■ **Aim of the exercise**
Retype each line of the listing below, word for word.

■ **Recorded information**

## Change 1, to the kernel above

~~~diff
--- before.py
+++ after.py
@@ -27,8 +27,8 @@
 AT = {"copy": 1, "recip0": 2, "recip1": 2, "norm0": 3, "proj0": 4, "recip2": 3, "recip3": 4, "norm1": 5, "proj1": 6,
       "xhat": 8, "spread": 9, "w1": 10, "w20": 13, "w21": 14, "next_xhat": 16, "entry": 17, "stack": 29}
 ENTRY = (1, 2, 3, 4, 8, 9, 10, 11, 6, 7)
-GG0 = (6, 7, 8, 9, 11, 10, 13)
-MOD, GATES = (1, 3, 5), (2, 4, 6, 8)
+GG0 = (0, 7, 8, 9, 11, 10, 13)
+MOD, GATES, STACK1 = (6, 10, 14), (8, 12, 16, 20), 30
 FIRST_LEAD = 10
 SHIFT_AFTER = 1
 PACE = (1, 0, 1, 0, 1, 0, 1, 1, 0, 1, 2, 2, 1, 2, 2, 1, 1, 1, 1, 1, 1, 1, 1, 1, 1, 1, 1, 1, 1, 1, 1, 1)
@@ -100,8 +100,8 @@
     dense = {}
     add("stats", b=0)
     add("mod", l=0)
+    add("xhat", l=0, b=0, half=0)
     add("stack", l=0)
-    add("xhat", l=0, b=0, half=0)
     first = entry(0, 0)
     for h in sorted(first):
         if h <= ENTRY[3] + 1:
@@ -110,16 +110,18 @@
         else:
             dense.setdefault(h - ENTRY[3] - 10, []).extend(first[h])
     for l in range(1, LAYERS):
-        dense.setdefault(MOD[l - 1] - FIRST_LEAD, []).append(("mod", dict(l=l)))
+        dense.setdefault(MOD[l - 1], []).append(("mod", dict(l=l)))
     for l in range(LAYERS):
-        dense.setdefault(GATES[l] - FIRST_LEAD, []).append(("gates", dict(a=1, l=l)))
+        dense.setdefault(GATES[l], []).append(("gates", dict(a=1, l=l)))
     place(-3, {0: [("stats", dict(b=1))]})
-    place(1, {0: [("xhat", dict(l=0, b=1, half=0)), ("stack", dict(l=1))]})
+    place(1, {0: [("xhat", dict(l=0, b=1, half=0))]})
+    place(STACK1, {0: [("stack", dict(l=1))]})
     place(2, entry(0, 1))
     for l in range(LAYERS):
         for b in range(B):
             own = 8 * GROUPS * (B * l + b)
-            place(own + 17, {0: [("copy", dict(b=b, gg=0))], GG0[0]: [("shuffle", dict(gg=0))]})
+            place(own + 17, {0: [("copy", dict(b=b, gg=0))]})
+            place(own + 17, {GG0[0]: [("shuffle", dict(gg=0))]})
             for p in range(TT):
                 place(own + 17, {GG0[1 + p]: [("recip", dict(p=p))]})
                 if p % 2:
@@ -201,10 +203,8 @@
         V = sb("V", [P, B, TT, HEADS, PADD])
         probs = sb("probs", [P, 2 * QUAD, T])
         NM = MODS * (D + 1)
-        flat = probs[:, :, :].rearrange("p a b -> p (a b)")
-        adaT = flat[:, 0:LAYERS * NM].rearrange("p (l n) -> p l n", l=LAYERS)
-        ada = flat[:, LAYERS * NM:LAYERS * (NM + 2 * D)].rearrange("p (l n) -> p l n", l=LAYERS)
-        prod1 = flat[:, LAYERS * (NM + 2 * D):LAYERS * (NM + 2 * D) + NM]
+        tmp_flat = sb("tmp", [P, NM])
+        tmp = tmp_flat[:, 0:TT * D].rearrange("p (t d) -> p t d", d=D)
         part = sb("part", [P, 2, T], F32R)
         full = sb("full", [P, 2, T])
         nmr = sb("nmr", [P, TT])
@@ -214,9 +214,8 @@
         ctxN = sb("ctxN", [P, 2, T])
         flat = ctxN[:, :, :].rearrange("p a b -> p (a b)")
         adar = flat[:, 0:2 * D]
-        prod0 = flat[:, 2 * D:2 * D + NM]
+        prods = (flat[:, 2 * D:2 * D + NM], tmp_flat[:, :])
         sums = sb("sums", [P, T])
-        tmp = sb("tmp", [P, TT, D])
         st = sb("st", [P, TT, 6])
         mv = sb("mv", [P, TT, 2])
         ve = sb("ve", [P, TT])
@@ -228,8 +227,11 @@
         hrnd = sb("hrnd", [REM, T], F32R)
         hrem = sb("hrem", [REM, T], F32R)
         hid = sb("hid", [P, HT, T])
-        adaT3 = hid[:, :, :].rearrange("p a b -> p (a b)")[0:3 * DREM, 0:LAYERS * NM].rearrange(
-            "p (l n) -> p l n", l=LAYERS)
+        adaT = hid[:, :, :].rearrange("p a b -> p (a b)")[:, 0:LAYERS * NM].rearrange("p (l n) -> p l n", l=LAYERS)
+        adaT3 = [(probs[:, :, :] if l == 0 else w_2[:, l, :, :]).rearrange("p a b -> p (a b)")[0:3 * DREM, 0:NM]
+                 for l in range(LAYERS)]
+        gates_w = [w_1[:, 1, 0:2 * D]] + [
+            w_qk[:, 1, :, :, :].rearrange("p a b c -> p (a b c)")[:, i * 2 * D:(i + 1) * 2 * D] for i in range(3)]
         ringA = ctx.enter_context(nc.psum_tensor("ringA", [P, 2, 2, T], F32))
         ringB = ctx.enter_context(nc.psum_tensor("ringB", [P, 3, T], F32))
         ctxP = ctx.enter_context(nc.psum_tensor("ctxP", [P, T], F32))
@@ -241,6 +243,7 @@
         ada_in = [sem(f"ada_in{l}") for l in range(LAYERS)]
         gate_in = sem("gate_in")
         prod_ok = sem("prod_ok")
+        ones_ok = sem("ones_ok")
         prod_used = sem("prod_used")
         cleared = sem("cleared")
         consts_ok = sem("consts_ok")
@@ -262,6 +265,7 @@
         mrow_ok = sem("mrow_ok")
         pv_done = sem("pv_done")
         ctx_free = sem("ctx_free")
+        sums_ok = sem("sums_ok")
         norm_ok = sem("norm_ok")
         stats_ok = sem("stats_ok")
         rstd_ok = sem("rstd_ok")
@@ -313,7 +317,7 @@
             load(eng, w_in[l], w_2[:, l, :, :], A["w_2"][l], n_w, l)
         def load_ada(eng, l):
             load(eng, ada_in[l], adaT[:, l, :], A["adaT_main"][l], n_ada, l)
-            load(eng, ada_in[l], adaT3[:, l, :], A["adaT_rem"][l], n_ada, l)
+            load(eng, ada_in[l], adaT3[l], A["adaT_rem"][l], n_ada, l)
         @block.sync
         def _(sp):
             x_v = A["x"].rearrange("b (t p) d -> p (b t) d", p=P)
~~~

■ **Response to this task**
## Change 1, to the kernel above

~~~diff
--- before.py
+++ after.py
@@ -27,8 +27,8 @@
 AT = {"copy": 1, "recip0": 2, "recip1": 2, "norm0": 3, "proj0": 4, "recip2": 3, "recip3": 4, "norm1": 5, "proj1": 6,
       "xhat": 8, "spread": 9, "w1": 10, "w20": 13, "w21": 14, "next_xhat": 16, "entry": 17, "stack": 29}
 ENTRY = (1, 2, 3, 4, 8, 9, 10, 11, 6, 7)
-GG0 = (6, 7, 8, 9, 11, 10, 13)
-MOD, GATES = (1, 3, 5), (2, 4, 6, 8)
+GG0 = (0, 7, 8, 9, 11, 10, 13)
+MOD, GATES, STACK1 = (6, 10, 14), (8, 12, 16, 20), 30
 FIRST_LEAD = 10
 SHIFT_AFTER = 1
 PACE = (1, 0, 1, 0, 1, 0, 1, 1, 0, 1, 2, 2, 1, 2, 2, 1, 1, 1, 1, 1, 1, 1, 1, 1, 1, 1, 1, 1, 1, 1, 1, 1)
@@ -100,8 +100,8 @@
     dense = {}
     add("stats", b=0)
     add("mod", l=0)
+    add("xhat", l=0, b=0, half=0)
     add("stack", l=0)
-    add("xhat", l=0, b=0, half=0)
     first = entry(0, 0)
     for h in sorted(first):
         if h <= ENTRY[3] + 1:
@@ -110,16 +110,18 @@
         else:
             dense.setdefault(h - ENTRY[3] - 10, []).extend(first[h])
     for l in range(1, LAYERS):
-        dense.setdefault(MOD[l - 1] - FIRST_LEAD, []).append(("mod", dict(l=l)))
+        dense.setdefault(MOD[l - 1], []).append(("mod", dict(l=l)))
     for l in range(LAYERS):
-        dense.setdefault(GATES[l] - FIRST_LEAD, []).append(("gates", dict(a=1, l=l)))
+        dense.setdefault(GATES[l], []).append(("gates", dict(a=1, l=l)))
     place(-3, {0: [("stats", dict(b=1))]})
-    place(1, {0: [("xhat", dict(l=0, b=1, half=0)), ("stack", dict(l=1))]})
+    place(1, {0: [("xhat", dict(l=0, b=1, half=0))]})
+    place(STACK1, {0: [("stack", dict(l=1))]})
     place(2, entry(0, 1))
     for l in range(LAYERS):
         for b in range(B):
             own = 8 * GROUPS * (B * l + b)
-            place(own + 17, {0: [("copy", dict(b=b, gg=0))], GG0[0]: [("shuffle", dict(gg=0))]})
+            place(own + 17, {0: [("copy", dict(b=b, gg=0))]})
+            place(own + 17, {GG0[0]: [("shuffle", dict(gg=0))]})
             for p in range(TT):
                 place(own + 17, {GG0[1 + p]: [("recip", dict(p=p))]})
                 if p % 2:
@@ -201,10 +203,8 @@
         V = sb("V", [P, B, TT, HEADS, PADD])
         probs = sb("probs", [P, 2 * QUAD, T])
         NM = MODS * (D + 1)
-        flat = probs[:, :, :].rearrange("p a b -> p (a b)")
-        adaT = flat[:, 0:LAYERS * NM].rearrange("p (l n) -> p l n", l=LAYERS)
-        ada = flat[:, LAYERS * NM:LAYERS * (NM + 2 * D)].rearrange("p (l n) -> p l n", l=LAYERS)
-        prod1 = flat[:, LAYERS * (NM + 2 * D):LAYERS * (NM + 2 * D) + NM]
+        tmp_flat = sb("tmp", [P, NM])
+        tmp = tmp_flat[:, 0:TT * D].rearrange("p (t d) -> p t d", d=D)
         part = sb("part", [P, 2, T], F32R)
         full = sb("full", [P, 2, T])
         nmr = sb("nmr", [P, TT])
@@ -214,9 +214,8 @@
         ctxN = sb("ctxN", [P, 2, T])
         flat = ctxN[:, :, :].rearrange("p a b -> p (a b)")
         adar = flat[:, 0:2 * D]
-        prod0 = flat[:, 2 * D:2 * D + NM]
+        prods = (flat[:, 2 * D:2 * D + NM], tmp_flat[:, :])
         sums = sb("sums", [P, T])
-        tmp = sb("tmp", [P, TT, D])
         st = sb("st", [P, TT, 6])
         mv = sb("mv", [P, TT, 2])
         ve = sb("ve", [P, TT])
@@ -228,8 +227,11 @@
         hrnd = sb("hrnd", [REM, T], F32R)
         hrem = sb("hrem", [REM, T], F32R)
         hid = sb("hid", [P, HT, T])
-        adaT3 = hid[:, :, :].rearrange("p a b -> p (a b)")[0:3 * DREM, 0:LAYERS * NM].rearrange(
-            "p (l n) -> p l n", l=LAYERS)
+        adaT = hid[:, :, :].rearrange("p a b -> p (a b)")[:, 0:LAYERS * NM].rearrange("p (l n) -> p l n", l=LAYERS)
+        adaT3 = [(probs[:, :, :] if l == 0 else w_2[:, l, :, :]).rearrange("p a b -> p (a b)")[0:3 * DREM, 0:NM]
+                 for l in range(LAYERS)]
+        gates_w = [w_1[:, 1, 0:2 * D]] + [
+            w_qk[:, 1, :, :, :].rearrange("p a b c -> p (a b c)")[:, i * 2 * D:(i + 1) * 2 * D] for i in range(3)]
         ringA = ctx.enter_context(nc.psum_tensor("ringA", [P, 2, 2, T], F32))
         ringB = ctx.enter_context(nc.psum_tensor("ringB", [P, 3, T], F32))
         ctxP = ctx.enter_context(nc.psum_tensor("ctxP", [P, T], F32))
@@ -241,6 +243,7 @@
         ada_in = [sem(f"ada_in{l}") for l in range(LAYERS)]
         gate_in = sem("gate_in")
         prod_ok = sem("prod_ok")
+        ones_ok = sem("ones_ok")
         prod_used = sem("prod_used")
         cleared = sem("cleared")
         consts_ok = sem("consts_ok")
@@ -262,6 +265,7 @@
         mrow_ok = sem("mrow_ok")
         pv_done = sem("pv_done")
         ctx_free = sem("ctx_free")
+        sums_ok = sem("sums_ok")
         norm_ok = sem("norm_ok")
         stats_ok = sem("stats_ok")
         rstd_ok = sem("rstd_ok")
@@ -313,7 +317,7 @@
             load(eng, w_in[l], w_2[:, l, :, :], A["w_2"][l], n_w, l)
         def load_ada(eng, l):
             load(eng, ada_in[l], adaT[:, l, :], A["adaT_main"][l], n_ada, l)
-            load(eng, ada_in[l], adaT3[:, l, :], A["adaT_rem"][l], n_ada, l)
+            load(eng, ada_in[l], adaT3[l], A["adaT_rem"][l], n_ada, l)
         @block.sync
         def _(sp):
             x_v = A["x"].rearrange("b (t p) d -> p (b t) d", p=P)
~~~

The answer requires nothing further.